Content starts
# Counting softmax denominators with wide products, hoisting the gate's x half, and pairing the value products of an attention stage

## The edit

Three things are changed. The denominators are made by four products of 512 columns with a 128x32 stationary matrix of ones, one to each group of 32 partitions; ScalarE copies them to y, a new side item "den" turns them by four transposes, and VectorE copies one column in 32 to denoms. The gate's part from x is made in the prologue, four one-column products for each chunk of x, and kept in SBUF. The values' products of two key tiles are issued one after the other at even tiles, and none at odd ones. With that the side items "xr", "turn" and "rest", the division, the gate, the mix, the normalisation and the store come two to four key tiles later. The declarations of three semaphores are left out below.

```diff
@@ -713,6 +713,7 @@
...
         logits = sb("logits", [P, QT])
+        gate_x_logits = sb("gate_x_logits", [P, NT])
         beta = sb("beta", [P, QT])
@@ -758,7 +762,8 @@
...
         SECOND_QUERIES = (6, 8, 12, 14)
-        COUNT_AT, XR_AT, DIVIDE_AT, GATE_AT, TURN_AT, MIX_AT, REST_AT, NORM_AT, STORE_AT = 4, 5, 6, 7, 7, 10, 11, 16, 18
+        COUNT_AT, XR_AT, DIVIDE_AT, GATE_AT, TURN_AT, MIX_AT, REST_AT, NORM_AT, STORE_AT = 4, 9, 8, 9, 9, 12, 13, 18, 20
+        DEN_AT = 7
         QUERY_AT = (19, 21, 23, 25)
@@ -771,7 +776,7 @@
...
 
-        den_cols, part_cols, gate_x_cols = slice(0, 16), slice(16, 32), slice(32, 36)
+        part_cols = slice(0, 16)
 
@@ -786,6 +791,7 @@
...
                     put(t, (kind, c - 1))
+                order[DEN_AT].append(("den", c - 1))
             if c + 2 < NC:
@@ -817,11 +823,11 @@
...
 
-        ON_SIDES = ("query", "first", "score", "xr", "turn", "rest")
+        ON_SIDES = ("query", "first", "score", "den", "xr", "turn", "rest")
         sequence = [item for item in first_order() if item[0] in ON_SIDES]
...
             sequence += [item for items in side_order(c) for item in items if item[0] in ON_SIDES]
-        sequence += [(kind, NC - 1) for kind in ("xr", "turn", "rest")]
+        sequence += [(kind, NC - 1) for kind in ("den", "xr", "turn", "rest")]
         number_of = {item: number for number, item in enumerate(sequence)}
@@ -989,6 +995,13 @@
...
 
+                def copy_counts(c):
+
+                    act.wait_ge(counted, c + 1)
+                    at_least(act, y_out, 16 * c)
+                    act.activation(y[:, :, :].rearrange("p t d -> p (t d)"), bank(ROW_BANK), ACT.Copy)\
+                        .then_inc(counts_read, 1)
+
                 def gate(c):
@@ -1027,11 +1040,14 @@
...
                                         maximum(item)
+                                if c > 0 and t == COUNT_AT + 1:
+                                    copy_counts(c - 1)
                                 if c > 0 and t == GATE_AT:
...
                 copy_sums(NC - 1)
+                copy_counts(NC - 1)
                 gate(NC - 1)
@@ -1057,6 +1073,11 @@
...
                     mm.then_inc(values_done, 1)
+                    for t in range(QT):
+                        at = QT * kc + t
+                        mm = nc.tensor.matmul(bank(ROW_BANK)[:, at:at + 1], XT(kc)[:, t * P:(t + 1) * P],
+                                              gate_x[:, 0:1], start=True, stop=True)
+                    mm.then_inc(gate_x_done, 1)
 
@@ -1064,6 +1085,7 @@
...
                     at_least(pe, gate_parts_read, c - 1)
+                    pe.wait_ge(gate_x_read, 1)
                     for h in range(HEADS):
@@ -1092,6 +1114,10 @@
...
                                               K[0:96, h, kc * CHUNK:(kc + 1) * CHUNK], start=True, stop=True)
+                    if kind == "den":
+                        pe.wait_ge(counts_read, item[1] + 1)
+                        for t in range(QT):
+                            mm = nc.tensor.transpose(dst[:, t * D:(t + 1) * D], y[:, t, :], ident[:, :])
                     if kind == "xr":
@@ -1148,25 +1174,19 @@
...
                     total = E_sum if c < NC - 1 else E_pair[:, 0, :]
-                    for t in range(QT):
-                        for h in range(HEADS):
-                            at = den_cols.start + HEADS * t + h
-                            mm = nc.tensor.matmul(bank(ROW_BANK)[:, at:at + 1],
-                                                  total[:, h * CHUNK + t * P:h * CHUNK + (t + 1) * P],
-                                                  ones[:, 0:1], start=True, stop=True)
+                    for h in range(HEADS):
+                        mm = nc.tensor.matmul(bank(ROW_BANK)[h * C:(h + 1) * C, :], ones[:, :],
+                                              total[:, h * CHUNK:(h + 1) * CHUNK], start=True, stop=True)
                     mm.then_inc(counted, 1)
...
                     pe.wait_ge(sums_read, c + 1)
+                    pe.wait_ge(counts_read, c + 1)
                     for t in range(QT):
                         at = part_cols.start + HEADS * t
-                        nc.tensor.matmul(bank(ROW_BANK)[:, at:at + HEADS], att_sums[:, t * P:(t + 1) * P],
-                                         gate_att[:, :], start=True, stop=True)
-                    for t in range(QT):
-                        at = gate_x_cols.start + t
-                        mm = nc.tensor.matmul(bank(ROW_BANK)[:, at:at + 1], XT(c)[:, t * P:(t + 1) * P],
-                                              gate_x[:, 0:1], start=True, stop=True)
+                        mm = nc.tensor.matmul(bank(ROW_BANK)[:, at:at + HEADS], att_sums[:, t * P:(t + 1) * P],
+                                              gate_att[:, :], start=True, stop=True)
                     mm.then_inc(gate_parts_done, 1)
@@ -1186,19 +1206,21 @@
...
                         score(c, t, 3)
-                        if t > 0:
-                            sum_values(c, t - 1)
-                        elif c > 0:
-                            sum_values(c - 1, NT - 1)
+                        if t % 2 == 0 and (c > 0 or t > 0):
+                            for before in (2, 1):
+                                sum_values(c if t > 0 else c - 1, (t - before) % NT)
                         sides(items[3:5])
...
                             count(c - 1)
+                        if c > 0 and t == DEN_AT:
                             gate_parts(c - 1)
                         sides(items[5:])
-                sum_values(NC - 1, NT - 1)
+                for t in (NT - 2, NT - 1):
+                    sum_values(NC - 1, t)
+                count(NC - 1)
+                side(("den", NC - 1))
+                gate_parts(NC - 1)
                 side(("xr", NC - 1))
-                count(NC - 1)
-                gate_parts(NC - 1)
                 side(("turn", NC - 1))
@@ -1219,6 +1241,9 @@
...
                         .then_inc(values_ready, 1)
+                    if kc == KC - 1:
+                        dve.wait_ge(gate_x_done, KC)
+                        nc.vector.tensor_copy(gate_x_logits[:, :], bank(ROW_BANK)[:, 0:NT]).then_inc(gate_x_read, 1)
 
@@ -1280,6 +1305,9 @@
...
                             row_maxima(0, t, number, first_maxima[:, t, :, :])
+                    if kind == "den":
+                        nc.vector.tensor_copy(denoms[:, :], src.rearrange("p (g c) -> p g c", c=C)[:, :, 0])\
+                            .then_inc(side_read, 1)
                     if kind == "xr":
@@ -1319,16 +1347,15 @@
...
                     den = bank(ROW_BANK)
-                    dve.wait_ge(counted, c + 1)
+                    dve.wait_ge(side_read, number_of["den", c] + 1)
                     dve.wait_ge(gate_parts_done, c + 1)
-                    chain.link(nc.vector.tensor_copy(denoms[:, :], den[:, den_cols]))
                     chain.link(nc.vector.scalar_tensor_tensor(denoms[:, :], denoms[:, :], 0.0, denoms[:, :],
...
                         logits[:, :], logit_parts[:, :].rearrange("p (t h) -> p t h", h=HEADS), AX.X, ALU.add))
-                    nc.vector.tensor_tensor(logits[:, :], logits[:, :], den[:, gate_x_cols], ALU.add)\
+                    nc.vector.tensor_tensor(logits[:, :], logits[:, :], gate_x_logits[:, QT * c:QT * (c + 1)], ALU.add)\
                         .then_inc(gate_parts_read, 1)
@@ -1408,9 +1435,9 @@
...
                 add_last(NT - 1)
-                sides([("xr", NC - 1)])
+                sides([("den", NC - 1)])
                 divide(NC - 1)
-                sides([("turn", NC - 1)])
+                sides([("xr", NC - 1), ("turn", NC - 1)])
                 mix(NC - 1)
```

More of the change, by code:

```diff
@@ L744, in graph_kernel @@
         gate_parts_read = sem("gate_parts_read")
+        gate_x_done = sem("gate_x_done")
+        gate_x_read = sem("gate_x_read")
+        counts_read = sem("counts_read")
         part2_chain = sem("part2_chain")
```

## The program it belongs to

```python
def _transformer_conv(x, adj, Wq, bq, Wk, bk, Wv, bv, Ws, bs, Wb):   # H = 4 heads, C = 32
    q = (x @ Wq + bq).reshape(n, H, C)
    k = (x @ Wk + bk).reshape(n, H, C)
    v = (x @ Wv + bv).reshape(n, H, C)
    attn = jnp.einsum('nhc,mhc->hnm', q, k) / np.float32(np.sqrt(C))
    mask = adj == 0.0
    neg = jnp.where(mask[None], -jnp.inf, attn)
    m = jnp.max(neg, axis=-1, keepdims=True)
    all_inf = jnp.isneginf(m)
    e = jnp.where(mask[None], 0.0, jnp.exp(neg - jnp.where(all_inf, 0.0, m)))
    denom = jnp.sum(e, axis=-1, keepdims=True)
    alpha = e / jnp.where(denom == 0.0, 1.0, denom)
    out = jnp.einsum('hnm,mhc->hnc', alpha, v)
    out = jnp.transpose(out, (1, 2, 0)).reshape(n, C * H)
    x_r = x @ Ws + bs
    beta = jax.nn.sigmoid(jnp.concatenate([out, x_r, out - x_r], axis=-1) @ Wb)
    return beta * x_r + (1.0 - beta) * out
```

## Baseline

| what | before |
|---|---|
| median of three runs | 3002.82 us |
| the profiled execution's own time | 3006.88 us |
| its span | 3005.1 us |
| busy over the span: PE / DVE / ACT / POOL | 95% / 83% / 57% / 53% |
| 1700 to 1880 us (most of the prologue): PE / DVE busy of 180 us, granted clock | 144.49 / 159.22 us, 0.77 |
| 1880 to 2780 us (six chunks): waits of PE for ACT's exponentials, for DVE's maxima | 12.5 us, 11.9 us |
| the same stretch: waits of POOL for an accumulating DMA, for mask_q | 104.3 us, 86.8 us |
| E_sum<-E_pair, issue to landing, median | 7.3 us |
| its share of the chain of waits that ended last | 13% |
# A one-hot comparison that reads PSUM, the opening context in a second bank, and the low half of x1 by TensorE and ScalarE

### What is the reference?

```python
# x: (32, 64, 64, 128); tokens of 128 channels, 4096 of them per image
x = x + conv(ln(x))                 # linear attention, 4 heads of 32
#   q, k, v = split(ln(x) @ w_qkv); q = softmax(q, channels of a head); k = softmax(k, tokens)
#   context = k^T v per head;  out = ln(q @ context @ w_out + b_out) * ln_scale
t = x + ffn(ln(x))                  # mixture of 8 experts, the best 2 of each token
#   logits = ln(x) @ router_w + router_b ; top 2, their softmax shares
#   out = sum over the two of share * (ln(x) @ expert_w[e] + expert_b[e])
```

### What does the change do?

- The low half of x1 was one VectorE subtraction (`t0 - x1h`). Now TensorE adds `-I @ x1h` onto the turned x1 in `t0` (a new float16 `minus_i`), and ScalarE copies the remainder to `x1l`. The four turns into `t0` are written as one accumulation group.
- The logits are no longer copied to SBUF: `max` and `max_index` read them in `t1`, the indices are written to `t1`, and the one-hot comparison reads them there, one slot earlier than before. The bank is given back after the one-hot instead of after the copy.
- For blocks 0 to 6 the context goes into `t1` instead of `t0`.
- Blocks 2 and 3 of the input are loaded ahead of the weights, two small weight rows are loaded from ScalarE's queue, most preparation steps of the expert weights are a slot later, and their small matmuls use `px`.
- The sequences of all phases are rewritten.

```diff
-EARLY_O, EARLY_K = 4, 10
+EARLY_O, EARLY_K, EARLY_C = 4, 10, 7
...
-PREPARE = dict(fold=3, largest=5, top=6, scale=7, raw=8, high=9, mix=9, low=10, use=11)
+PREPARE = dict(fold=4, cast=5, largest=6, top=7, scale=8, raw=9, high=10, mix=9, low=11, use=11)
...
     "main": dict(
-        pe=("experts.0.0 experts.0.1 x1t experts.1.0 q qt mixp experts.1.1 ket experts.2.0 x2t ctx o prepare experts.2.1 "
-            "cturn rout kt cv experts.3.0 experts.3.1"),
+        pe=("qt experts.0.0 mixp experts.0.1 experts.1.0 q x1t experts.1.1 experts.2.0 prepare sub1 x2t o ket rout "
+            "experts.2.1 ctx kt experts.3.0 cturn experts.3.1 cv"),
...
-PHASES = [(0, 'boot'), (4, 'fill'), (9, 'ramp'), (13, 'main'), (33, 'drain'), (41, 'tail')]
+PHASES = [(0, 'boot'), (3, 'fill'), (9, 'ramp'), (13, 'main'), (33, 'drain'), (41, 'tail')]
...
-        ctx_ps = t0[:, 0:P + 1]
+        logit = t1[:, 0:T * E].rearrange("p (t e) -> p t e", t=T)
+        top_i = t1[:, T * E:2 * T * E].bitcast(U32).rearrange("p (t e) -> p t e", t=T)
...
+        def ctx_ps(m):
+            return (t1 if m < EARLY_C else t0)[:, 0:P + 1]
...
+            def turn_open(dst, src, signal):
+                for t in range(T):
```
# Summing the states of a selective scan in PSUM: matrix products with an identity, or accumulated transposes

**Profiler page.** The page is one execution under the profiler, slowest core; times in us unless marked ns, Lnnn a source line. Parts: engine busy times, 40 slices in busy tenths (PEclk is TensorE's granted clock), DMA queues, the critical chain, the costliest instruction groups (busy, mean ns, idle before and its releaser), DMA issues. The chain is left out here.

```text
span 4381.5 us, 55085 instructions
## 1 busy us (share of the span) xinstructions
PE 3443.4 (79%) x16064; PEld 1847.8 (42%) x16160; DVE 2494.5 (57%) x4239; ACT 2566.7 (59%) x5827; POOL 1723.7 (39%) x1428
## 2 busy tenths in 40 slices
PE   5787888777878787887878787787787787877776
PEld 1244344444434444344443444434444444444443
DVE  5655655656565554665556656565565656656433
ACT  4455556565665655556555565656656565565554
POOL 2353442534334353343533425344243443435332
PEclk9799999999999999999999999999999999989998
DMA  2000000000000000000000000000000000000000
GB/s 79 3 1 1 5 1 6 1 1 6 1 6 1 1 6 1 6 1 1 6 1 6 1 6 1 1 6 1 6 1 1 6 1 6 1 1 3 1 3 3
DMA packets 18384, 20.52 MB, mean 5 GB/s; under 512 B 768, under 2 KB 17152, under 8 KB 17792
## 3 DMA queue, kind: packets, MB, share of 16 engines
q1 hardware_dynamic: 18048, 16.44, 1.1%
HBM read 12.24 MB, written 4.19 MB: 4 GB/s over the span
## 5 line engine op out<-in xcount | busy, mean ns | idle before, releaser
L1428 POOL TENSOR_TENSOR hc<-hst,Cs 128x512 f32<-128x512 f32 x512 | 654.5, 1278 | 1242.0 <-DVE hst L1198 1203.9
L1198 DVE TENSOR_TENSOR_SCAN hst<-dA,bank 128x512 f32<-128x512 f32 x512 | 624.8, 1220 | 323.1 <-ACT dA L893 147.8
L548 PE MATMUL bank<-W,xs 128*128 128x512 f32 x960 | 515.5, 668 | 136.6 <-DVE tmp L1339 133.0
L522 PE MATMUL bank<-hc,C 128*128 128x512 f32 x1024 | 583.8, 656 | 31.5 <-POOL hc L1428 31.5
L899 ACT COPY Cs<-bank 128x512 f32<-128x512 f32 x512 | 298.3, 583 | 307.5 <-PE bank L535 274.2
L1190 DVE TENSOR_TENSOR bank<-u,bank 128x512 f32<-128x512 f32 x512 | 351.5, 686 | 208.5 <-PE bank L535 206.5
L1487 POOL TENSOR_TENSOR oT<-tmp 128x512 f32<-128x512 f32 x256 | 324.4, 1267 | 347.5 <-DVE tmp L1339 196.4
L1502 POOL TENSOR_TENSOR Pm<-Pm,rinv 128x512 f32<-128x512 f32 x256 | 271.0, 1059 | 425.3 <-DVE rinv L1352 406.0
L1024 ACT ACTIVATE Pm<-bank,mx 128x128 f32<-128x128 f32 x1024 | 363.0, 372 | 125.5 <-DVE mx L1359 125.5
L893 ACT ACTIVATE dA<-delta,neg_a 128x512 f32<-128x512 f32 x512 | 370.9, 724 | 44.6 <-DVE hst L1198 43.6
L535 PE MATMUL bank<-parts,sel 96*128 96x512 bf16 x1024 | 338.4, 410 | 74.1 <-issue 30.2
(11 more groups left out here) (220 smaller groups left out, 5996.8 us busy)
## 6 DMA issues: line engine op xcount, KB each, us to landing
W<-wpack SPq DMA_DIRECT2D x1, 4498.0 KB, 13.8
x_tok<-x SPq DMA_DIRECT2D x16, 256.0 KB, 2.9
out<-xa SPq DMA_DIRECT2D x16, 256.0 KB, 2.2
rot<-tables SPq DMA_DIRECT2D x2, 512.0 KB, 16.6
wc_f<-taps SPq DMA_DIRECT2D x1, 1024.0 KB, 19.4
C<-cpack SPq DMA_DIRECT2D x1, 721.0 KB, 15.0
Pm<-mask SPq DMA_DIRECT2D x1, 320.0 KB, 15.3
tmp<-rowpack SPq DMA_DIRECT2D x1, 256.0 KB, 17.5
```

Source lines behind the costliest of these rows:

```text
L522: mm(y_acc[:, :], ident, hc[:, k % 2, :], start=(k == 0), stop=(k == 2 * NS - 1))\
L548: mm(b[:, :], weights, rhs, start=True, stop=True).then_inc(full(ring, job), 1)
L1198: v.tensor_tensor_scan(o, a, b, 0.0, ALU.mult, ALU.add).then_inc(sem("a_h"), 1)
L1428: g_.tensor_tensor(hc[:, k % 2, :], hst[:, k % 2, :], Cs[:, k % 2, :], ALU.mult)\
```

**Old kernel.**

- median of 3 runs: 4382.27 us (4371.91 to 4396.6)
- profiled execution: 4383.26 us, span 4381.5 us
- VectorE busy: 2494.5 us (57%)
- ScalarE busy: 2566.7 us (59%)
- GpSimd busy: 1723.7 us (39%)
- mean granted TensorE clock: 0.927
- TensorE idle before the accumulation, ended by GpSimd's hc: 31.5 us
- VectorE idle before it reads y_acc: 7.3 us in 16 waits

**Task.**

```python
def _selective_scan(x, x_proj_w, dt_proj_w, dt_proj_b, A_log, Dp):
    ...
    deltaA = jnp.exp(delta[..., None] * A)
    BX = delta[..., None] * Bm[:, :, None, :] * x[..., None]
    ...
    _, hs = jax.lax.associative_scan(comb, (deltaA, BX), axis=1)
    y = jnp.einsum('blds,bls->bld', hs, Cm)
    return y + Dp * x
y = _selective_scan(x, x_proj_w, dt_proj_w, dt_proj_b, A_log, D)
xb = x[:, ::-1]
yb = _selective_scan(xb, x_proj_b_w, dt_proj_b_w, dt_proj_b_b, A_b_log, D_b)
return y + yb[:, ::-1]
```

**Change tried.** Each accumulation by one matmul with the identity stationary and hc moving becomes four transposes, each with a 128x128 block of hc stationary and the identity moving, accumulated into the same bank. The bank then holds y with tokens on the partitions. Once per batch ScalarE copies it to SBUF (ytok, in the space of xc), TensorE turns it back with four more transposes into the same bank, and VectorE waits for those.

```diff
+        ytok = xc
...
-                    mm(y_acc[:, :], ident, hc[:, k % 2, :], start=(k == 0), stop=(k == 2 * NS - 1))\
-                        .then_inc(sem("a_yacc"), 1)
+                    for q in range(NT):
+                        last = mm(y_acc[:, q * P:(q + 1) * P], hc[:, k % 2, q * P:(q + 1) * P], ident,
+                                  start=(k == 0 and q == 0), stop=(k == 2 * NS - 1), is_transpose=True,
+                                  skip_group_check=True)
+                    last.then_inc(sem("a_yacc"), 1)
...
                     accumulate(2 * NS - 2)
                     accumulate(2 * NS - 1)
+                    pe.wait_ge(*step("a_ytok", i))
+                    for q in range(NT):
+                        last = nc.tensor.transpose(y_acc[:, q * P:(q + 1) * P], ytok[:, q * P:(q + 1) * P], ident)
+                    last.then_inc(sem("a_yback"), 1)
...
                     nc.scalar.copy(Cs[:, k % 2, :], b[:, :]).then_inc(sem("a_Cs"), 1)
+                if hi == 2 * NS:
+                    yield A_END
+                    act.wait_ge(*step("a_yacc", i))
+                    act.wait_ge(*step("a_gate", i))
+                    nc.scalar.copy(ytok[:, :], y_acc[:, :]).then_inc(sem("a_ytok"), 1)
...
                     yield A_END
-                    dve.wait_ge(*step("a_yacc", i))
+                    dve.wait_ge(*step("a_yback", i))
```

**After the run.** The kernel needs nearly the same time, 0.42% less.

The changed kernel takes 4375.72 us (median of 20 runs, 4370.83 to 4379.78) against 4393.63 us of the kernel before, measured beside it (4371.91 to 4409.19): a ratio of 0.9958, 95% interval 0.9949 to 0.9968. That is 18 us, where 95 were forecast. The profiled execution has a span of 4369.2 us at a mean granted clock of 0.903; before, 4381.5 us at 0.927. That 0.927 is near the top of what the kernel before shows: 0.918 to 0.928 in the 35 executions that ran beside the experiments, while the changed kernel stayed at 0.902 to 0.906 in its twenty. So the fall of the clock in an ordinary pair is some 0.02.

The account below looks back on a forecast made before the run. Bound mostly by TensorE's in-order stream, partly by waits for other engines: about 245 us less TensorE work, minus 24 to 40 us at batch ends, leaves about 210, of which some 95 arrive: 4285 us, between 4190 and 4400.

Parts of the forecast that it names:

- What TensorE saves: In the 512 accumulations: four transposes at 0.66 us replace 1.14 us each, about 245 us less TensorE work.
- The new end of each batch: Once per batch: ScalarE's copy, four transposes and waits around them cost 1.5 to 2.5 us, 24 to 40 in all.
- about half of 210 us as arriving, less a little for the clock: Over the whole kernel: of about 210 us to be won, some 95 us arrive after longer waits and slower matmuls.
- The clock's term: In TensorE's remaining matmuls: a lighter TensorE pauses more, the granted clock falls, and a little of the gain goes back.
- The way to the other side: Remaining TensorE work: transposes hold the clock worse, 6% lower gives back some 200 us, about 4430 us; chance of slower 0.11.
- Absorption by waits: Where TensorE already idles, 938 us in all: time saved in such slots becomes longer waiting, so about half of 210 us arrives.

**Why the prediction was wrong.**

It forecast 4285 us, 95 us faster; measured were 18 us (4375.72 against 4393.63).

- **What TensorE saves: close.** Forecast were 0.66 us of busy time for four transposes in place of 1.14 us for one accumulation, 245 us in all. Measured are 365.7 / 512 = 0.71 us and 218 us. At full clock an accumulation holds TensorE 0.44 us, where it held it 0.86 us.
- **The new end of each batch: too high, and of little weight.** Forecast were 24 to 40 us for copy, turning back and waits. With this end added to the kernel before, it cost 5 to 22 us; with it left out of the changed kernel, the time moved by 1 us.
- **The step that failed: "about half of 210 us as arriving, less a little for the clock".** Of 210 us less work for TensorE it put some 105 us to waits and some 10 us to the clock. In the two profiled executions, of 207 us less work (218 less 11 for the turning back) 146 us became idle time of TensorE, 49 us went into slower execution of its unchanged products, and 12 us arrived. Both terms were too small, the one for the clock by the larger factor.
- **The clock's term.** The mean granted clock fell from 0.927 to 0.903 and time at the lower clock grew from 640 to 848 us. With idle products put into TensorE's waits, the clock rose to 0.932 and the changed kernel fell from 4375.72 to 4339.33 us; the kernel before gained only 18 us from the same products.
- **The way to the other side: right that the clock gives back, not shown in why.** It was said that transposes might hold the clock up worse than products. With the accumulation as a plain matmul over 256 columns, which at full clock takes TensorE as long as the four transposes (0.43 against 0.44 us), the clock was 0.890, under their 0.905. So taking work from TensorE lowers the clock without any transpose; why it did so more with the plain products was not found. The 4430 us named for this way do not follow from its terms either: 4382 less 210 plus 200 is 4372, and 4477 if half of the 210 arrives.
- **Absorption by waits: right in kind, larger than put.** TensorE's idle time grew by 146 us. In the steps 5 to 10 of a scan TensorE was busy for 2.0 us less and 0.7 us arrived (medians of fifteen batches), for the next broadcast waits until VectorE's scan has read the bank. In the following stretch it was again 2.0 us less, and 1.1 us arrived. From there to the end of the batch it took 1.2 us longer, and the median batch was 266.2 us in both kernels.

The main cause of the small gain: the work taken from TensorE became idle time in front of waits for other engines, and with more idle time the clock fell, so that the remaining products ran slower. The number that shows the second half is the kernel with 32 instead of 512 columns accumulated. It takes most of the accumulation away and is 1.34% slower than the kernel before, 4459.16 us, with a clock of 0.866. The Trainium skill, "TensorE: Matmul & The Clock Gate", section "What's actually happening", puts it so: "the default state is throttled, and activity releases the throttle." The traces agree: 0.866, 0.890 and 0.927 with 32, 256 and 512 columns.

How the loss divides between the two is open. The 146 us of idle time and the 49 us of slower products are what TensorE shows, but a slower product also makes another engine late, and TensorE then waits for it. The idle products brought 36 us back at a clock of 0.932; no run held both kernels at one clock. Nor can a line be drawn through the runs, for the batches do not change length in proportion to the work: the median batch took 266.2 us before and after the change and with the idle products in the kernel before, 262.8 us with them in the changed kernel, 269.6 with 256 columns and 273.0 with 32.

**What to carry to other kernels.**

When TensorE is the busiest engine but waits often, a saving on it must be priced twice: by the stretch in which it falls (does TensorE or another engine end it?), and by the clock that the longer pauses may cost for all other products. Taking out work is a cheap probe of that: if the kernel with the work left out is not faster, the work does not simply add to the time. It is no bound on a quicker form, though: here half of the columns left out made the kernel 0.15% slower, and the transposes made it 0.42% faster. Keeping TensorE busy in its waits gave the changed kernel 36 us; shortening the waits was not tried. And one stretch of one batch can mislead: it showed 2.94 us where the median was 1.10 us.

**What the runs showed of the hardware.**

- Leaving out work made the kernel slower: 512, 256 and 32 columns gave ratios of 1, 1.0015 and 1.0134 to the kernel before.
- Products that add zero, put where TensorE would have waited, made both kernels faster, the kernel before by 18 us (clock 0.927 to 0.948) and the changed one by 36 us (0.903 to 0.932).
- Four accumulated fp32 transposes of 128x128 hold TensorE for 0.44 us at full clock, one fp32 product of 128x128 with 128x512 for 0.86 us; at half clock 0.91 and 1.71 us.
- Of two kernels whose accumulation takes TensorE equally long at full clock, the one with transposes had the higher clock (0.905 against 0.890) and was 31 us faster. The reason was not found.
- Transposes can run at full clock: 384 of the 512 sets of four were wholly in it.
Content ends
> [EXERCISE REQUIREMENTS]: Throughout the material above, find lines holding the word "channels", then copy them.

> [EXERCISE OUTPUT]:
# x: (32, 64, 64, 128); tokens of 128 channels, 4096 of them per image
#   q, k, v = split(ln(x) @ w_qkv); q = softmax(q, channels of a head); k = softmax(k, tokens)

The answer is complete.